Because they probably reveal some insight into local muscle architecture and athlete phenotype.

Because they probably allow for better individualisation of training prescription.

Because they may be a way to empirically explain a greater portion of variance in NIRS measurement between individuals.

But mostly because they hint at some interesting and so-far unexplained, but apparently systematic physiological variance. And unexplained variation means we still have things to learn about human physiological response to exercise.

NIRS expands the spotlight under which we can observe physiology in vivo and in situ during exercise. We are still learning (or at least, I am still learning) about what a lot of our observations mean.
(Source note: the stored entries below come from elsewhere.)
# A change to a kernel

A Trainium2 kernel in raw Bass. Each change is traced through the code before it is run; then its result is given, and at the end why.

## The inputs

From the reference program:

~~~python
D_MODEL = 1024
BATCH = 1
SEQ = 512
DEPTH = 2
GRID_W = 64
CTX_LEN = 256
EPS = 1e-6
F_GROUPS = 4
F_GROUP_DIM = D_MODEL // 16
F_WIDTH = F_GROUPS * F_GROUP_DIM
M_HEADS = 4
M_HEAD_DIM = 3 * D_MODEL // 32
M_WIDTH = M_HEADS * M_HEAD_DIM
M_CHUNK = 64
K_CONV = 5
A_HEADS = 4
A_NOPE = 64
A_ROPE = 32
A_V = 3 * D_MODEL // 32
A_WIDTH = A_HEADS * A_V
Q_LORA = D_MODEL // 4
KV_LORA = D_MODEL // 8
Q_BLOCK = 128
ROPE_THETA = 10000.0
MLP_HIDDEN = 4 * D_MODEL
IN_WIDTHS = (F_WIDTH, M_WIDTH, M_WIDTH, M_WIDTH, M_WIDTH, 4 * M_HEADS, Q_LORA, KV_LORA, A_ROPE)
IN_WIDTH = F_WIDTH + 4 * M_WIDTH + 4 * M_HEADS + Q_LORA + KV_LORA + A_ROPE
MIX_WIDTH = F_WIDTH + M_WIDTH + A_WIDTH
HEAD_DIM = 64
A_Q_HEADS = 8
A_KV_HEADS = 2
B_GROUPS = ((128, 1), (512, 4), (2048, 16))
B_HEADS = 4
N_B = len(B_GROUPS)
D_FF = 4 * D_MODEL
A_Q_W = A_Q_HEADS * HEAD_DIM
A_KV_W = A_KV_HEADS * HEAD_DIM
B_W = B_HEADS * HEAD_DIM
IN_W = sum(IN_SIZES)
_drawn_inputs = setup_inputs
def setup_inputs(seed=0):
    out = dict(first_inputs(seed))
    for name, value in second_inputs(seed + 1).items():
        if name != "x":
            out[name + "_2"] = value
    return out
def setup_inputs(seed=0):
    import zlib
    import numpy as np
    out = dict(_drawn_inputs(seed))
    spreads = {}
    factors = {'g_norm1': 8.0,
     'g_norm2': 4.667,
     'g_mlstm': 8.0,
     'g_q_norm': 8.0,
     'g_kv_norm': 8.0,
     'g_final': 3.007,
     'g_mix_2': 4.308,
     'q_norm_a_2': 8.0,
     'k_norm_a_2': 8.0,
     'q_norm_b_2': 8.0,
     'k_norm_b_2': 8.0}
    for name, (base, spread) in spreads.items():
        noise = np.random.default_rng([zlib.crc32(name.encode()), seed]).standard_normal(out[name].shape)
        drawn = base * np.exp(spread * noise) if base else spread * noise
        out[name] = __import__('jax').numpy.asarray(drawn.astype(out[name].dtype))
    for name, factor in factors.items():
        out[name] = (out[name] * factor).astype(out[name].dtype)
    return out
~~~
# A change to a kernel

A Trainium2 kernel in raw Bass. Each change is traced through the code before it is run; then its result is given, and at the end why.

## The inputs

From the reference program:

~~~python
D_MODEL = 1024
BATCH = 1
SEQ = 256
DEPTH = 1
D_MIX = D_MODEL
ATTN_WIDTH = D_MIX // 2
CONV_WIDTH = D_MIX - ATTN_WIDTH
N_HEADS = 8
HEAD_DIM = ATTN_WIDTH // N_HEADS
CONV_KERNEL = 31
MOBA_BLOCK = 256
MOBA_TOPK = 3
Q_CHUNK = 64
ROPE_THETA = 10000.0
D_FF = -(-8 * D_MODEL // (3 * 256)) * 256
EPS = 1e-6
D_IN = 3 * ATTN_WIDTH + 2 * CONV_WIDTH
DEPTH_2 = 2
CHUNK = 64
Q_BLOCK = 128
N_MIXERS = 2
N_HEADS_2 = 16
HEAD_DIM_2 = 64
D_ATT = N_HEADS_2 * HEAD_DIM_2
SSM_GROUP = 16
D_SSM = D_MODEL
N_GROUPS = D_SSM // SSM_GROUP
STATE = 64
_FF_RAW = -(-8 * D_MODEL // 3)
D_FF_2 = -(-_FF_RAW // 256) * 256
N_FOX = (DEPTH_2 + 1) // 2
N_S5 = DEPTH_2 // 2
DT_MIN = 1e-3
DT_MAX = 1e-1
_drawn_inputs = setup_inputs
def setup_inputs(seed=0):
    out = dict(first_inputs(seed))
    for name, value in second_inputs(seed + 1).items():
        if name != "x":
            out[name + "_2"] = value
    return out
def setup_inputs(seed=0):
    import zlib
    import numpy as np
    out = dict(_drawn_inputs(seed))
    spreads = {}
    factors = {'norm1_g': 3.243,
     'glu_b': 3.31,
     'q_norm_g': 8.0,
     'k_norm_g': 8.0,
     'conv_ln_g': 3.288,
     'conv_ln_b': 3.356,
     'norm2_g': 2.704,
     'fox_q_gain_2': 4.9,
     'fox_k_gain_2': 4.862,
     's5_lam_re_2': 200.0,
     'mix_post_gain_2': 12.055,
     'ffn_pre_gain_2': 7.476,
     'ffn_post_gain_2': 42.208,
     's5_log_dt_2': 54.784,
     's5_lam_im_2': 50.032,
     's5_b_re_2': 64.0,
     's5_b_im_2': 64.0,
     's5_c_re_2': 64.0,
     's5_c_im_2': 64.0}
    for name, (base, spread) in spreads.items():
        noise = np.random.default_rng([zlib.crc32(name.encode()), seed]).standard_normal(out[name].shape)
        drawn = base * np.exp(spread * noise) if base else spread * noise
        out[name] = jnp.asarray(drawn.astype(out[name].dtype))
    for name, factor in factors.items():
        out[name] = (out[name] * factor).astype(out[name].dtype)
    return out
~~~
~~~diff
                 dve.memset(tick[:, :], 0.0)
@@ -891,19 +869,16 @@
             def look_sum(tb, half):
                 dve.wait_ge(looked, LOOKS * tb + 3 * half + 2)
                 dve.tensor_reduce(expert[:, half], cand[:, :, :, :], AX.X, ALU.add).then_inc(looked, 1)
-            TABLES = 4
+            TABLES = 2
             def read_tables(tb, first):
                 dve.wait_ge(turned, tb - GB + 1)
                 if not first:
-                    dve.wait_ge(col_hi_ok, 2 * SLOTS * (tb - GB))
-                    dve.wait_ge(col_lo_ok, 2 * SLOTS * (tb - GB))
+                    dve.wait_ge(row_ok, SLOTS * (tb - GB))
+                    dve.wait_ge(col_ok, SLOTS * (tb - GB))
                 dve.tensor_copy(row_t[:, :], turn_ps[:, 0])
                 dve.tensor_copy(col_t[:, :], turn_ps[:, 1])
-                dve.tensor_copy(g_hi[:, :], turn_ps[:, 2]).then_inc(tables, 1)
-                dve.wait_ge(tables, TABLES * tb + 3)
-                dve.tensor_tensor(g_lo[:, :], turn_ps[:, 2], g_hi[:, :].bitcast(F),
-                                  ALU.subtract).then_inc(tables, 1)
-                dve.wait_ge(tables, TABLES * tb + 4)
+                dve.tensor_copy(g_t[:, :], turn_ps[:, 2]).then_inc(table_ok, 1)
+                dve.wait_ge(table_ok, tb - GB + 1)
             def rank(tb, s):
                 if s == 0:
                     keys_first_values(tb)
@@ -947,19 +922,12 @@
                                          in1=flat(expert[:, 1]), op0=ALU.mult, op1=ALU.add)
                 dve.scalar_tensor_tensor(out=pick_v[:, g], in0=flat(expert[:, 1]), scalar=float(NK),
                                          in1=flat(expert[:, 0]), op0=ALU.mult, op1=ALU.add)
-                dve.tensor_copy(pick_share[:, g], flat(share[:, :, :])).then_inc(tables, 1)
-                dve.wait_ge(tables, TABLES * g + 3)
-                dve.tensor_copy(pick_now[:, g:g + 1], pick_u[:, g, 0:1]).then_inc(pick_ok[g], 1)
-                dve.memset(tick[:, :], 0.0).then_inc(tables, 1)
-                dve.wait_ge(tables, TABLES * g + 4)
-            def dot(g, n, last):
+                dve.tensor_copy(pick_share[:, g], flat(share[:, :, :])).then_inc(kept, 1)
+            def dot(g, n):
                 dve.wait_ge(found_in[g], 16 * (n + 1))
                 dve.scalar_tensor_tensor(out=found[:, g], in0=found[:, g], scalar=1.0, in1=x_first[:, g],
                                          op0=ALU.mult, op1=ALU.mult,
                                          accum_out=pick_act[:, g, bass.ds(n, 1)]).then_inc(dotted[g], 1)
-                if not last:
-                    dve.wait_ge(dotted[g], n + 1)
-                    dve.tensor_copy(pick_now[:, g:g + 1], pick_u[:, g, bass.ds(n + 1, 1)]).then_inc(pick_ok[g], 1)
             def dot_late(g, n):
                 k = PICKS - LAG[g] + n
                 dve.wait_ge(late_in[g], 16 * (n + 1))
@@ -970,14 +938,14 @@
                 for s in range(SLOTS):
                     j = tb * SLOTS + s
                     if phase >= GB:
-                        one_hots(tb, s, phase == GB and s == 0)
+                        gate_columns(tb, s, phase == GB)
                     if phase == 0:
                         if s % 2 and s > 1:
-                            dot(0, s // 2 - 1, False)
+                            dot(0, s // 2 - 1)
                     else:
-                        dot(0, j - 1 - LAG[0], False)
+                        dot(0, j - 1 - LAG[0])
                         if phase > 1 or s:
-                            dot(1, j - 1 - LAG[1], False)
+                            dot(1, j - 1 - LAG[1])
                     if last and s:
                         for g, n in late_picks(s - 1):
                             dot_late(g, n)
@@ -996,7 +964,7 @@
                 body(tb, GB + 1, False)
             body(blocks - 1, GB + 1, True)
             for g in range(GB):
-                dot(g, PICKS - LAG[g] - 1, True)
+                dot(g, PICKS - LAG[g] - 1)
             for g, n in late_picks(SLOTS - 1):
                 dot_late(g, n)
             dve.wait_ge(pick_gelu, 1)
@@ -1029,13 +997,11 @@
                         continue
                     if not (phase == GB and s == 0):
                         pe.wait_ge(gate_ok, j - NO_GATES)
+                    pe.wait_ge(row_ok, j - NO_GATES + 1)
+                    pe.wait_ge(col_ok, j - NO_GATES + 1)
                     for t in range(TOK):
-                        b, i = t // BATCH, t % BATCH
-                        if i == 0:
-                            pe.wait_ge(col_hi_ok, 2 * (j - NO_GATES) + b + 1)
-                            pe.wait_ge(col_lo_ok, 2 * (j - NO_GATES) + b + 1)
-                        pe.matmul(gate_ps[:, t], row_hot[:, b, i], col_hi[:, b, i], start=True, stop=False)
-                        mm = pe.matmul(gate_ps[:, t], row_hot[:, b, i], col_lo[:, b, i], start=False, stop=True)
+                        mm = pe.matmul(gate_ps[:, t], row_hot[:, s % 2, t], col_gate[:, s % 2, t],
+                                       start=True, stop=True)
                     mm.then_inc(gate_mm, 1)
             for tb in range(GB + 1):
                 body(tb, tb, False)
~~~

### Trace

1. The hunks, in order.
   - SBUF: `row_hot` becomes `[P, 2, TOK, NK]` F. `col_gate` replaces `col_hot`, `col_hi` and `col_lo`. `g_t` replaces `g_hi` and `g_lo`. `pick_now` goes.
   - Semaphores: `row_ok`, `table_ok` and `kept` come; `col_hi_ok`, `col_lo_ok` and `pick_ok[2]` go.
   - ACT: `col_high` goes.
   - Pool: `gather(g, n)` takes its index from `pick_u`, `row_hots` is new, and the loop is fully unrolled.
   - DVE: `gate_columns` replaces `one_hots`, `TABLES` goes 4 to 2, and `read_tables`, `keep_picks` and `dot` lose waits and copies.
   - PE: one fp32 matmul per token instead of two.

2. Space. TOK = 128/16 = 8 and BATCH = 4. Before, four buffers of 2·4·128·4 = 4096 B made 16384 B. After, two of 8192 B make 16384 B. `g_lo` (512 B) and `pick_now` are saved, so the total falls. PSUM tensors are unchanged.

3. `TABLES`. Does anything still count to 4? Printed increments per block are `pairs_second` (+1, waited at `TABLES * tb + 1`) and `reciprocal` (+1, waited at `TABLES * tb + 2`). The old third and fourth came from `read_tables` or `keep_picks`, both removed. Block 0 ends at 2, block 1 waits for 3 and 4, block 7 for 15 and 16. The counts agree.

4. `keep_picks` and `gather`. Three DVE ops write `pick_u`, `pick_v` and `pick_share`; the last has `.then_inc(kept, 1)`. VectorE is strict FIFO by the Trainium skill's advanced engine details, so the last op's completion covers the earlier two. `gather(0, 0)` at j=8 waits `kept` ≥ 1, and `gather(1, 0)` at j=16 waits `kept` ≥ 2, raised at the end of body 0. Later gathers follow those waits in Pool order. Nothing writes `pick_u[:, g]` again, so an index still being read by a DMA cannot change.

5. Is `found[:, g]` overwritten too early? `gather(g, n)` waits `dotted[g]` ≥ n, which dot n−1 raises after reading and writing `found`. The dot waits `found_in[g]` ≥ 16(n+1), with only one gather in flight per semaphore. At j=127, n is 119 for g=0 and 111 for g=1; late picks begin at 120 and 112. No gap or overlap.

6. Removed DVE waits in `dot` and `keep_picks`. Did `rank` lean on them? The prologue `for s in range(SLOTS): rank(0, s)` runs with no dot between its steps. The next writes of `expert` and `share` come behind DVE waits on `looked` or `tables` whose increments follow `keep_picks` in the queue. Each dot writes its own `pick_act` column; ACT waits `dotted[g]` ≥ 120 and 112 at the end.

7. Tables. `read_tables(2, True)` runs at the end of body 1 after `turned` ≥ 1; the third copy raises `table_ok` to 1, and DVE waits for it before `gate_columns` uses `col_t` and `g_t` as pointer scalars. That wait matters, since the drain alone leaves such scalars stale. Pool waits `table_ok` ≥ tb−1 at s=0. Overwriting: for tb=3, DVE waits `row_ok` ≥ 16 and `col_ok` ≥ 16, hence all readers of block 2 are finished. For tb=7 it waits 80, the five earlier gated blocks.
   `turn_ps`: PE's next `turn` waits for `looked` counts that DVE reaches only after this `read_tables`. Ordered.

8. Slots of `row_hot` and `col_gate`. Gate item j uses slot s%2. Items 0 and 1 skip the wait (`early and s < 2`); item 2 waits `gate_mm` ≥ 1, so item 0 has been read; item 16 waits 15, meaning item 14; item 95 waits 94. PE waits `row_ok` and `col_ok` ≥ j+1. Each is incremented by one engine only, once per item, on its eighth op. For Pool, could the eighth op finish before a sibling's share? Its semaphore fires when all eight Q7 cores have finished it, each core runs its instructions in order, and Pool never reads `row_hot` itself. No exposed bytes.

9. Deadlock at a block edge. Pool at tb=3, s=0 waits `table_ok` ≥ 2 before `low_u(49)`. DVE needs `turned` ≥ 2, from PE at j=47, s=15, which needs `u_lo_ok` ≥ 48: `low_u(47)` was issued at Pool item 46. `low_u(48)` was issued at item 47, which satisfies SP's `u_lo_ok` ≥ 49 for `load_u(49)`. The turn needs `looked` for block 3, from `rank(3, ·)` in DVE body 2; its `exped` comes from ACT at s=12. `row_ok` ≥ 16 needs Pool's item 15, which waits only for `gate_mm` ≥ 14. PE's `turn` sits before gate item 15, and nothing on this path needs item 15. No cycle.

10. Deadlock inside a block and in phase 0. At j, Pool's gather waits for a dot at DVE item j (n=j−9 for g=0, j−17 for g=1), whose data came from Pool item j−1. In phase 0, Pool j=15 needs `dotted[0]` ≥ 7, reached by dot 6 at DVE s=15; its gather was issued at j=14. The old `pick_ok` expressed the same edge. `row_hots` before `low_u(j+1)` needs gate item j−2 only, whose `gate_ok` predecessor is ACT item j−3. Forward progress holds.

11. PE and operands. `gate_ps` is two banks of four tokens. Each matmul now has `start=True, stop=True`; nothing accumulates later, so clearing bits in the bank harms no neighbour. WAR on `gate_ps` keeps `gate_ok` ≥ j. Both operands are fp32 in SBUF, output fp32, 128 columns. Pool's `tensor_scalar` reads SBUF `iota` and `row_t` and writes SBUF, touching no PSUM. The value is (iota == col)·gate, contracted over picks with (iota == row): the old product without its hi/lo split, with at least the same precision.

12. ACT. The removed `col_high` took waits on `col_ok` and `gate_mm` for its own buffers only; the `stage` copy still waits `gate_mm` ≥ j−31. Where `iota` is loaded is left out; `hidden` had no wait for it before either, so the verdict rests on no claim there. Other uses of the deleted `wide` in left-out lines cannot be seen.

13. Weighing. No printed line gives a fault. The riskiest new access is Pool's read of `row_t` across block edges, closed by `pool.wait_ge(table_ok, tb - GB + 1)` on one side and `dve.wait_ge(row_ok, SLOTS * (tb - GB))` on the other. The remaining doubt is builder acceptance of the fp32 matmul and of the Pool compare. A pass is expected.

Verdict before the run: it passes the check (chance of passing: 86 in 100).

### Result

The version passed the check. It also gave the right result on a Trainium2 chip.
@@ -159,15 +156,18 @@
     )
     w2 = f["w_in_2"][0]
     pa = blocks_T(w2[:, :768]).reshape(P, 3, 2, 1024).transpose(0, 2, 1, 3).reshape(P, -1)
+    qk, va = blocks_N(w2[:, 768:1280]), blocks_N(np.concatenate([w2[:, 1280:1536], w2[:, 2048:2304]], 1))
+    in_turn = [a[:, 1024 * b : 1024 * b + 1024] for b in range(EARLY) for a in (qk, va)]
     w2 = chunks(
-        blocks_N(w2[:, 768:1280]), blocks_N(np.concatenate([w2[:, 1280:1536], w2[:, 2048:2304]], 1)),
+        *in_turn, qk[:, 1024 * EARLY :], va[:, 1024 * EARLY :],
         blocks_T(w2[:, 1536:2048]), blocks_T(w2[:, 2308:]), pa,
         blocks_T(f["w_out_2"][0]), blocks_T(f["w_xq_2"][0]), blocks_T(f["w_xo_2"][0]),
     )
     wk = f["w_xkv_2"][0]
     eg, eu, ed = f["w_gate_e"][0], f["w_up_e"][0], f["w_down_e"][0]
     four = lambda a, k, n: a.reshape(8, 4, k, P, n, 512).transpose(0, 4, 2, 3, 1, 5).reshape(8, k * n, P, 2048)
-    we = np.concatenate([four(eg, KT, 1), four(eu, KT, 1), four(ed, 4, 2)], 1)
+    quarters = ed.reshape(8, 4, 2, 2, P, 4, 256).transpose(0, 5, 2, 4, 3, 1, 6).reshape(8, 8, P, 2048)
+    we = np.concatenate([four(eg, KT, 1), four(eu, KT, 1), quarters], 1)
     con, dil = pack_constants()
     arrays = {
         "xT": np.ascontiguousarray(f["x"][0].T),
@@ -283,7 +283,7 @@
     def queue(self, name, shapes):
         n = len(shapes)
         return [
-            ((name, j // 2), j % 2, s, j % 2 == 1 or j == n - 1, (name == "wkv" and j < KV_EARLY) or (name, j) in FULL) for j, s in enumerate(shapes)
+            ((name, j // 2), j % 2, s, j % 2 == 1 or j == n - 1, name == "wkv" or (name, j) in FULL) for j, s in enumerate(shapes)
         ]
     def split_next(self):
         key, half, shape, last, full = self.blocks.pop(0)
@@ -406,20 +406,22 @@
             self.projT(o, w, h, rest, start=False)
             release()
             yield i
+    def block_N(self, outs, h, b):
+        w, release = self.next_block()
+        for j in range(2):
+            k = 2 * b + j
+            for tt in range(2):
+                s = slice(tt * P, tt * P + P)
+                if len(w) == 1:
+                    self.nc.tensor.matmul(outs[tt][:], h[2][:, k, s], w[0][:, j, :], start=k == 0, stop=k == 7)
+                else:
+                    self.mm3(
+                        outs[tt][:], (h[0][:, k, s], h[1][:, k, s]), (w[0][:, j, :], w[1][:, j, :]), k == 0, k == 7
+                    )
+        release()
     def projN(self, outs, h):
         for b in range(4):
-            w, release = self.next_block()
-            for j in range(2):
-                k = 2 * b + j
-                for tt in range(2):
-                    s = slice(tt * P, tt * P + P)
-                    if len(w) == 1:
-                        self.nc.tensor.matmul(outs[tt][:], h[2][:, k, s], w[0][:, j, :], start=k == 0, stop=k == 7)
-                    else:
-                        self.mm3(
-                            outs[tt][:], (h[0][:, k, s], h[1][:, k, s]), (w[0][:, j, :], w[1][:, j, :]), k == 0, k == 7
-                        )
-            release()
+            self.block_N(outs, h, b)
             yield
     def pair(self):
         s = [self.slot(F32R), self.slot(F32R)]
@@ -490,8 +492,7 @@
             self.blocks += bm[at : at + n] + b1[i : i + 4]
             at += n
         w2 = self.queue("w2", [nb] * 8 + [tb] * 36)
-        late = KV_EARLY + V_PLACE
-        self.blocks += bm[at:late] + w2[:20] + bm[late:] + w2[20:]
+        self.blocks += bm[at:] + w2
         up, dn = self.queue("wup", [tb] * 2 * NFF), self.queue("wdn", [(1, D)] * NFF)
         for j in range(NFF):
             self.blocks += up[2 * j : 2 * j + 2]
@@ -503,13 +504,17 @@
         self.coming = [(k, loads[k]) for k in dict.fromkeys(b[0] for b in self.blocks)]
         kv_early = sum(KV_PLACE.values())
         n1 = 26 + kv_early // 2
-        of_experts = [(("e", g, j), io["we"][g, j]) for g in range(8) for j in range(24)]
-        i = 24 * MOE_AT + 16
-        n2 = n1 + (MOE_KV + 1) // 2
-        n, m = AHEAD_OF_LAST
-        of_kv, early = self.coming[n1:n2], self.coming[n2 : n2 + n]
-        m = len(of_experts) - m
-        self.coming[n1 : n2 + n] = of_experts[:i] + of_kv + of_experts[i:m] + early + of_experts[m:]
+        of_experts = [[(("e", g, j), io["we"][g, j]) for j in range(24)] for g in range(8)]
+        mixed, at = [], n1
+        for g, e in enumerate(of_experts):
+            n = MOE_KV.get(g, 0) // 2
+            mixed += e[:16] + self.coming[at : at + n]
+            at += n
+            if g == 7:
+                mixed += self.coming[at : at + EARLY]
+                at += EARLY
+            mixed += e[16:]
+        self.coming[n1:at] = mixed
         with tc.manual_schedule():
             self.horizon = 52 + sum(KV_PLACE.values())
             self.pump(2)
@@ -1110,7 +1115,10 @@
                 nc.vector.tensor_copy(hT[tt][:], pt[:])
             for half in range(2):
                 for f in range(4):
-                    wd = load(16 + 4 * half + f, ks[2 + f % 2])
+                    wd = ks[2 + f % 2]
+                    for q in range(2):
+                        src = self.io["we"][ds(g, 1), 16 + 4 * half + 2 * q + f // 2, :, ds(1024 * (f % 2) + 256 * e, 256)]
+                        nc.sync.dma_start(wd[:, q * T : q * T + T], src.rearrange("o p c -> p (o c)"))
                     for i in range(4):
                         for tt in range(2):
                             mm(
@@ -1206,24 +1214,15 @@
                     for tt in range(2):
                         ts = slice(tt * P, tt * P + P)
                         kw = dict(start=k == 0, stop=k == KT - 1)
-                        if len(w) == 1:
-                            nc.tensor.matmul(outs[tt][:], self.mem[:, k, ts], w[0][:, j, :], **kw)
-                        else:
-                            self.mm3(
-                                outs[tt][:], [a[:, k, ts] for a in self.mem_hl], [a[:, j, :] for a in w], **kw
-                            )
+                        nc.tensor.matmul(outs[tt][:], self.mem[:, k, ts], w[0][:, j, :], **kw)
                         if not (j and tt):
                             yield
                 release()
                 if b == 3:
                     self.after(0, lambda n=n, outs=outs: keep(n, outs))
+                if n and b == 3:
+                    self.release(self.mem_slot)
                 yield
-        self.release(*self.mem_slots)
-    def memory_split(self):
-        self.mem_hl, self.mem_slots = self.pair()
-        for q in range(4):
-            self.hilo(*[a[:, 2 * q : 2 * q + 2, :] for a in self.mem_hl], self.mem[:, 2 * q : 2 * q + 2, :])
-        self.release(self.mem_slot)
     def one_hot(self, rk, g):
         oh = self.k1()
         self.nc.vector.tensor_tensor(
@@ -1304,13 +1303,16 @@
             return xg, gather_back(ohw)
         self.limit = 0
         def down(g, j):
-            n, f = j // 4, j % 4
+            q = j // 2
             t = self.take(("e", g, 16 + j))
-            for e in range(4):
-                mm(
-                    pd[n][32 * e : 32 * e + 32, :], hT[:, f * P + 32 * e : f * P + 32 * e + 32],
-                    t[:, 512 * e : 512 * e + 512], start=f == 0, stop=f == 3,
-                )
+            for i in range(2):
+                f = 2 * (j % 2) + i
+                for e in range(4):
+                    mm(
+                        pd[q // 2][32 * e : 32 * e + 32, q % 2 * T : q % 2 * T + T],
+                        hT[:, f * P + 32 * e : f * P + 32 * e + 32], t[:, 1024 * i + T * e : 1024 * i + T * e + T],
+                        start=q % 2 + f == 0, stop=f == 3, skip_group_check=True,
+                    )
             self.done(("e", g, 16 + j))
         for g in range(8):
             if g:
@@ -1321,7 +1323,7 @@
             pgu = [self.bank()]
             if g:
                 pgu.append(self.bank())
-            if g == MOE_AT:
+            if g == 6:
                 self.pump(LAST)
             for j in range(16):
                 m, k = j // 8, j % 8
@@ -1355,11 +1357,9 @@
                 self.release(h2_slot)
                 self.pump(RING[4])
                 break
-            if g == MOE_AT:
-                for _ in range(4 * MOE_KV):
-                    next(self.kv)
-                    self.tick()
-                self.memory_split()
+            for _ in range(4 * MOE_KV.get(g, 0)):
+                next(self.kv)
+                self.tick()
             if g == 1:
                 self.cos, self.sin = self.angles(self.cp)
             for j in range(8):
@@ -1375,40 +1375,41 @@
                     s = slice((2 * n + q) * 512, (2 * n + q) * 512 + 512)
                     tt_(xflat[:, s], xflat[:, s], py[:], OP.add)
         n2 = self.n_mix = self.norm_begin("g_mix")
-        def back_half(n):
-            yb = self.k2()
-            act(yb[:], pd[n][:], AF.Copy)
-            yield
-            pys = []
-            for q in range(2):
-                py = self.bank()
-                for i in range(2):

3 thoughts on “Muscle Oxygenation Response Profiles during 5-1 Cycling Assessment

  1. Maybe two profiles in same athlete but different sports? Like Parabolic in cycling and monotonic on rower , maybe because more muscle massa involved

    Like

    1. Very possible! This came up in a twitter conversation recently

      https://mobile.twitter.com/EliasLehtonen/status/1578010536180154369

      Something I didn’t discuss in the article is how non-locomotor muscles show more parabolic profiles. Which suggests that maybe ‘parabolic’ SmO2 profile is driven by lower metabolic priority tissue. So then we would probably expect different recruitment patterns in other exercise modalities, or different metabolic priorities with more or less involved muscle mass, to present more parabolic or monotonic profiles.

      Andri Feldmann just published a study looking at runners & cyclists and discussed these profiles, but I believe only observed them in cycling

      https://pubmed.ncbi.nlm.nih.gov/36157967/

      What do you think? What might lower body & upper body muscle sites look like in rowing?